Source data
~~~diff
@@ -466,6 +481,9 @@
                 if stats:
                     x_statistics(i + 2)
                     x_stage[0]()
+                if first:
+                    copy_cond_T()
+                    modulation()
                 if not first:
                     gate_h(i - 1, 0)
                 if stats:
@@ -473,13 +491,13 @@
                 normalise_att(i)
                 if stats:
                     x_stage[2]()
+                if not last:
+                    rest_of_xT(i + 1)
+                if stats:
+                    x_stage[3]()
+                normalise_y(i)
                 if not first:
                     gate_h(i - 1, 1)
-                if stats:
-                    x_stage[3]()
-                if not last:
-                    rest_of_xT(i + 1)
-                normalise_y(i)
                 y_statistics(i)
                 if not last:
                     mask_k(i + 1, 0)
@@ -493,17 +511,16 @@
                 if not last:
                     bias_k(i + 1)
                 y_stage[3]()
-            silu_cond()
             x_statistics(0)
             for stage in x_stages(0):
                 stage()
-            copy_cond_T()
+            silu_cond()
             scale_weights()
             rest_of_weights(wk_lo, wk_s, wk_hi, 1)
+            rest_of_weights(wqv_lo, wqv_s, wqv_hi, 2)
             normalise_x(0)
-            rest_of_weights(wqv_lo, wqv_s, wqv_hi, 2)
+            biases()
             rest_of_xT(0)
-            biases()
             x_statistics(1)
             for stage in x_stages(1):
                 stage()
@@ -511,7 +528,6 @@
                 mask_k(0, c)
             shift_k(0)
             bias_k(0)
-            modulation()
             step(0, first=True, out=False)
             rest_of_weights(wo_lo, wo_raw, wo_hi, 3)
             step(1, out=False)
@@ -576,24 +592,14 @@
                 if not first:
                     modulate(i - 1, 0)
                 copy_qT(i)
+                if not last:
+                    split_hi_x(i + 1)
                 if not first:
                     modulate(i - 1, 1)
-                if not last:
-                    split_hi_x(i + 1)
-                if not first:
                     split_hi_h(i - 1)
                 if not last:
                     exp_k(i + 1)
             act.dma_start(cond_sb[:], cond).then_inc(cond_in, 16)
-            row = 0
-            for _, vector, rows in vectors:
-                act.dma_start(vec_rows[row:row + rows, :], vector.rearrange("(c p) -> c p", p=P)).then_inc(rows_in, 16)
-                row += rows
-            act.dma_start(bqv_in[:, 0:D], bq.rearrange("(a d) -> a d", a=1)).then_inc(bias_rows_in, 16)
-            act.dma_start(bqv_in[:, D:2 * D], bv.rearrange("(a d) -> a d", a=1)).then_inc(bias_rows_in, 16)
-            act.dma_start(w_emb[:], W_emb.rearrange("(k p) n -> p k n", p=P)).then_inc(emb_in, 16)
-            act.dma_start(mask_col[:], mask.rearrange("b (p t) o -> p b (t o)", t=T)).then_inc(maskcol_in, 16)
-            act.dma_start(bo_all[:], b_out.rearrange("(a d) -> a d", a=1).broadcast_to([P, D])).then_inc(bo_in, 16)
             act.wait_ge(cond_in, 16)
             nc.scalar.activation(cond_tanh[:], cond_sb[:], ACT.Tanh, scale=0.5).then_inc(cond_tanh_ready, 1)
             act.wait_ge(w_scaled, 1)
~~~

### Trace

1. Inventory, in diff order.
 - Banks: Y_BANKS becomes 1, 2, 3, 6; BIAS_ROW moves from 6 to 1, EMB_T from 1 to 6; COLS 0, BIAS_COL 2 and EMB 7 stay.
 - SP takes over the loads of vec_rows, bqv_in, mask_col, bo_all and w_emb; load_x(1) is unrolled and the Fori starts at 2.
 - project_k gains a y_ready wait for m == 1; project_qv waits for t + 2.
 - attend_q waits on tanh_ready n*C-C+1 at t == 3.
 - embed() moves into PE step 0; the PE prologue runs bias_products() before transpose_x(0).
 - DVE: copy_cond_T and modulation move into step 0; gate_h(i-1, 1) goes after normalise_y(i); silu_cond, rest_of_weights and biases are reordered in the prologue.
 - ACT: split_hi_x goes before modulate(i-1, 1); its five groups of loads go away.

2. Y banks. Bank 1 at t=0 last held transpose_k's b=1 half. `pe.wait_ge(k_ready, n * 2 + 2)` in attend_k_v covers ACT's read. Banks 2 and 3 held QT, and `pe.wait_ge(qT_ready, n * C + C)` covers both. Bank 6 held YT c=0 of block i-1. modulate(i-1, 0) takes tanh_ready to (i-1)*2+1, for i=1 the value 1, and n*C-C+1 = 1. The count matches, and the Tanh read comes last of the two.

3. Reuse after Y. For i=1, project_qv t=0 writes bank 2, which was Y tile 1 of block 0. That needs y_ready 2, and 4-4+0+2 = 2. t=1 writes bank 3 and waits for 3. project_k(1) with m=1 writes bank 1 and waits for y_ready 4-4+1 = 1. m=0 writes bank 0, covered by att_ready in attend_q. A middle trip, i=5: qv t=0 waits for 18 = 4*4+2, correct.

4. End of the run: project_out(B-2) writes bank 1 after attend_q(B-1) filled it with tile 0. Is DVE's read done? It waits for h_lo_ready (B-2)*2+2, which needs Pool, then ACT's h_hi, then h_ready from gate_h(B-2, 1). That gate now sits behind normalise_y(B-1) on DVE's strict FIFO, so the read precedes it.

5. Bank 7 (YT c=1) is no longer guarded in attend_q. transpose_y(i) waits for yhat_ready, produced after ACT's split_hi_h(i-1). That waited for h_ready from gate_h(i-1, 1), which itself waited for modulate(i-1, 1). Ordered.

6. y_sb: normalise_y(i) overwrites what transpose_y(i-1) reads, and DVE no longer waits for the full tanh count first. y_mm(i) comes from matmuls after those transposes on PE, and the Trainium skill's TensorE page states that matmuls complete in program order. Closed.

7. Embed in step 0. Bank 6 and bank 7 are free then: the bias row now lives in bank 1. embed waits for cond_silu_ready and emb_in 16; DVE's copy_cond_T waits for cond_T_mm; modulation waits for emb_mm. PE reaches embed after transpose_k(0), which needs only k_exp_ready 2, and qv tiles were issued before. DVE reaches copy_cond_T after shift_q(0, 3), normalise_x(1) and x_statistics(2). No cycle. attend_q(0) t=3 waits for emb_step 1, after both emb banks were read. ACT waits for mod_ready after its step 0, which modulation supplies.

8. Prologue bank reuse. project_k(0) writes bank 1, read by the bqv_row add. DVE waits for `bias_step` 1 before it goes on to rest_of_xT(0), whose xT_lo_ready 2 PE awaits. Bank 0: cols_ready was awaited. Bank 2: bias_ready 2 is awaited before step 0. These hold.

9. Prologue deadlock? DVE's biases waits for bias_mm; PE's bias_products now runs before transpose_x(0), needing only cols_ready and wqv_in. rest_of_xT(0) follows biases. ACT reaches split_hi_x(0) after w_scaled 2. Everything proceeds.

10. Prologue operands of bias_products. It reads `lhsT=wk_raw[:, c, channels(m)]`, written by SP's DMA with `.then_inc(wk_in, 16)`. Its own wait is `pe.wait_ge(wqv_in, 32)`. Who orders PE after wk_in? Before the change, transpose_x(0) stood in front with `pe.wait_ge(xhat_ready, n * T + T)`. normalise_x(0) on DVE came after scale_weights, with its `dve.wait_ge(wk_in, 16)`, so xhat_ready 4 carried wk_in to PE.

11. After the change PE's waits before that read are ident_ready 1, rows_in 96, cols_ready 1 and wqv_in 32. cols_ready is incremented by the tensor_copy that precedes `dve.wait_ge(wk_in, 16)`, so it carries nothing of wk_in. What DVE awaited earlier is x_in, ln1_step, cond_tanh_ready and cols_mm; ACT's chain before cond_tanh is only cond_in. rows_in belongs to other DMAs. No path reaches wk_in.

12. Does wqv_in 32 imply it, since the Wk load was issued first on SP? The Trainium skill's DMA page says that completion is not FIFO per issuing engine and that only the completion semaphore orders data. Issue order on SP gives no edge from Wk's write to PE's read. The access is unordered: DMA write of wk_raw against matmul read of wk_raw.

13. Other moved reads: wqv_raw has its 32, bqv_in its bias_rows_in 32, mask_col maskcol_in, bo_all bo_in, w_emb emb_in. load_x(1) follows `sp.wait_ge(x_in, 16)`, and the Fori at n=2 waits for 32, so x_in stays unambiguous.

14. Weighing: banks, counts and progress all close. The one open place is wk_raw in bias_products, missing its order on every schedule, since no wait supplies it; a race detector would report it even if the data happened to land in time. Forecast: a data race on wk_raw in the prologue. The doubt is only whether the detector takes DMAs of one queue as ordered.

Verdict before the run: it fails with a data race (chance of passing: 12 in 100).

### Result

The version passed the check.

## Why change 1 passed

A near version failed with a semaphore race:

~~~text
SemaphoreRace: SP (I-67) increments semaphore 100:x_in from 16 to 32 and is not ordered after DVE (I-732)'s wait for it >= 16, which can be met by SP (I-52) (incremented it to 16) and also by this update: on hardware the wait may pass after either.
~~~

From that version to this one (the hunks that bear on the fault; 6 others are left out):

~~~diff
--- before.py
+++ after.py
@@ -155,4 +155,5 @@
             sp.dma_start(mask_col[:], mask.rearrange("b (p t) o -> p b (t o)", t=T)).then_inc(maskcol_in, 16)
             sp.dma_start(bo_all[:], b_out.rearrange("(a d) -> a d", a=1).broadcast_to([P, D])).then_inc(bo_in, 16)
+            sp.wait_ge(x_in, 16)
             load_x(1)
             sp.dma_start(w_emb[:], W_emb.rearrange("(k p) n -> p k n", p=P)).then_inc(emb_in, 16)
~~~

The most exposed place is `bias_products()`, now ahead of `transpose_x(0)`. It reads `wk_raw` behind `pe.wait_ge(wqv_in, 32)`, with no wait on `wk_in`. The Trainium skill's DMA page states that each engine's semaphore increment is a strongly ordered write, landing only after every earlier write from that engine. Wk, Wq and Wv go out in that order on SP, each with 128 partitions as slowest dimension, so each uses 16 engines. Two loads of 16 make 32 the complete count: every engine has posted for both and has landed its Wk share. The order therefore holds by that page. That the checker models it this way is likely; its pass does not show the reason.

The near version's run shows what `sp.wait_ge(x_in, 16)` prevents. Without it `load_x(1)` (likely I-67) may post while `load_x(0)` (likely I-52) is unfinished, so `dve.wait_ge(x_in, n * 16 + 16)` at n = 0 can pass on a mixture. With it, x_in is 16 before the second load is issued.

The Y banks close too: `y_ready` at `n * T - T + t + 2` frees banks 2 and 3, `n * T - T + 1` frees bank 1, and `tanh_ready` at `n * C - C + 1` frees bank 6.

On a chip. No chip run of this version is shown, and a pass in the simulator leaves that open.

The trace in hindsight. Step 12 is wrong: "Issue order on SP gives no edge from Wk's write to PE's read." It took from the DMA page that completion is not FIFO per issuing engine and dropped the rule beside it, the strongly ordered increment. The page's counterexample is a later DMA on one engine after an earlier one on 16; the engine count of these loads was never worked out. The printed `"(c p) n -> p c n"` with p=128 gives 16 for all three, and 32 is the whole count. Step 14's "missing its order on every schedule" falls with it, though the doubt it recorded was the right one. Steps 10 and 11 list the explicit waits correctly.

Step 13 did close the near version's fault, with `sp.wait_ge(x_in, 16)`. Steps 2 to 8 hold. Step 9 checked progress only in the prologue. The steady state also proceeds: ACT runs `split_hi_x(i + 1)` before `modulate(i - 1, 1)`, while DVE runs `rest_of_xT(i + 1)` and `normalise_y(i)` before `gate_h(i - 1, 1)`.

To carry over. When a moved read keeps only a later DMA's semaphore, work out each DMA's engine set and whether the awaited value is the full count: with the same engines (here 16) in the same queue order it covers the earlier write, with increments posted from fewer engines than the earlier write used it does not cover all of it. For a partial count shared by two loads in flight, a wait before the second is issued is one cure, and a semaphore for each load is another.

Task instructions :: Only the lines above starting with the one with "- project_k gains" and going through the one with "- embed() moves" are to be copied, word for word and with both ends kept.

Solution below ::
 - project_k gains a y_ready wait for m == 1; project_qv waits for t + 2.
 - attend_q waits on tanh_ready n*C-C+1 at t == 3.
 - embed() moves into PE step 0; the PE prologue runs bias_products() before transpose_x(0).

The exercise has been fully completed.